И я действительно преуспевал. И были невероятные для меня успехи. Я участвовал в нескольких учебных олимпиадах и занимал там не последние места, даже по тем дисциплинам, которые никогда мне не давались. Химия уже не казалась мне чем-то непотребным, я даже полюбил ее. Никто не мог назвать цепочки этих углеродных связей вернее меня, и я наслаждался химической логикой. Я решал физические задачи с упоением, зная, что они мне покорятся. Я читал поэтов и классику – как никогда. Алгебра, геометрия, английский – во всем была прелесть, самозабвение. Я даже стал выносливее и сильнее, сдавая без проблем все установленные программами нормативы. Я до сих пор помню всех своих учителей, их старания, их деликатность…
Насколько вышло верным – смотреть только на себя, не видя чужих успехов. Как благотворно для меня внимание! Но я все же я не возьму до сих пор в толк, откуда у меня были силы быть планомерным и почти за всем поспевать? Меня конечно поддерживали, однако неужели мое честолюбие проявилось так не свойственной мне неутомимостью!?
Здесь тоже были школьные вечера, на которые собирались все. Так было хорошо! Чего только стоят затеи с “почтой”, когда каждому на грудь крепился номер в виде кружка или ромба – адресат. Потом все писали друг дружке короткие письма, а почтальоны с приятной для всех периодичностью разыскивали получателей. Я почти не писал (исключая выпускной вечер, где я осмелел настолько, что даже не скрывался под своими словами и комплиментами к одноклассницам), но сам получал до четырех-пяти таких записок за вечер, в нескольких были даже признания. С каким невидимым для остальных блаженством я путешествовал по округлостям незнакомого почерка или задерживался взглядом на уголках нестройных литер, упиваясь тем смыслом, который они несли. Чаще всего о писателе строк можно было только догадываться. Только раз было признание от девушки, с которой одно время я сидел за одним столом. Я почти сразу подумал о ней, несмотря на то, что она также не подписалась, – по однажды брошенному на мой номер взгляду, когда она просто штамповала на низком столике, сидя на корточках, десятки таких писем. В отношении меня она это делала то ли из интереса, то ли из желания сделать мне, как и многим остальным, приятно, то ли просто забавляясь. В ее чувства ко мне я, отчего-то, не поверил бы никогда.
А потом все вместе радостные шли домой, говорили о собственных планах, мыслях о будущем и впечатлениях.
В конечном итоге мои выпускные баллы были для меня идеальны – три четверки, все остальное на “отлично”. Это был один из лучших аттестатов в городе. Были отличники и лучше меня, медалисты, но большинство из них очень даже посредственно сдали вступительные экзамены в свои не самые сложные для поступления ВУЗы, подтвердив свою дутость. Мне же, запаса самоуверенности и зародившегося превосходства хватило, чтобы при помощи подготовительных курсов опрокинуть барьеры в лице дисциплин по биологии, анатомии, химии, литературе и языку.
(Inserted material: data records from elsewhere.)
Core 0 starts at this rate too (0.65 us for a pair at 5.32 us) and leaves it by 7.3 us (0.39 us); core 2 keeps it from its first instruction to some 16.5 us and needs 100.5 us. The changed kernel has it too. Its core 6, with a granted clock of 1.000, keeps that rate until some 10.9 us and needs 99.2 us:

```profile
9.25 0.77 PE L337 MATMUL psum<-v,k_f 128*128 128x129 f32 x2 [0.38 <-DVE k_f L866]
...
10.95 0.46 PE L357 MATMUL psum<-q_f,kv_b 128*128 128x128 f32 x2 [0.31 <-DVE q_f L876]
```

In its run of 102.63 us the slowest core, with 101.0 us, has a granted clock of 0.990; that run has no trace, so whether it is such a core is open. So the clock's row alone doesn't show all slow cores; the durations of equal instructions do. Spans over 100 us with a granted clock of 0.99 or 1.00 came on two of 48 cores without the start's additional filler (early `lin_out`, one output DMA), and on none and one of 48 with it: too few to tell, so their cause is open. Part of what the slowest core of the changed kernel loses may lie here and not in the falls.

Двадцать баллов из двадцати. Университет, медицинский факультет. Как же я был горд и в самой глубине – высокомерен. Естественно, было и везение, простое и подвернувшееся под руку, но только на него нельзя всего списать. Для провинциального выпускника школы мой уровень был высок, экзаменаторы видели через общую неуверенность мое горевшее желание, а мои попытки судить о предмете невзирая на скованность, которая в той или иной мере была на каждом отвечающем, производили на них приятное впечатление; но кроме того, мне ставили высшую оценку, потому что большинство других абитуриентов были хуже. Я стоял на олимпе, с которого открывался совершенно новый, горящий искрами путь, уходящий еще дальше наверх.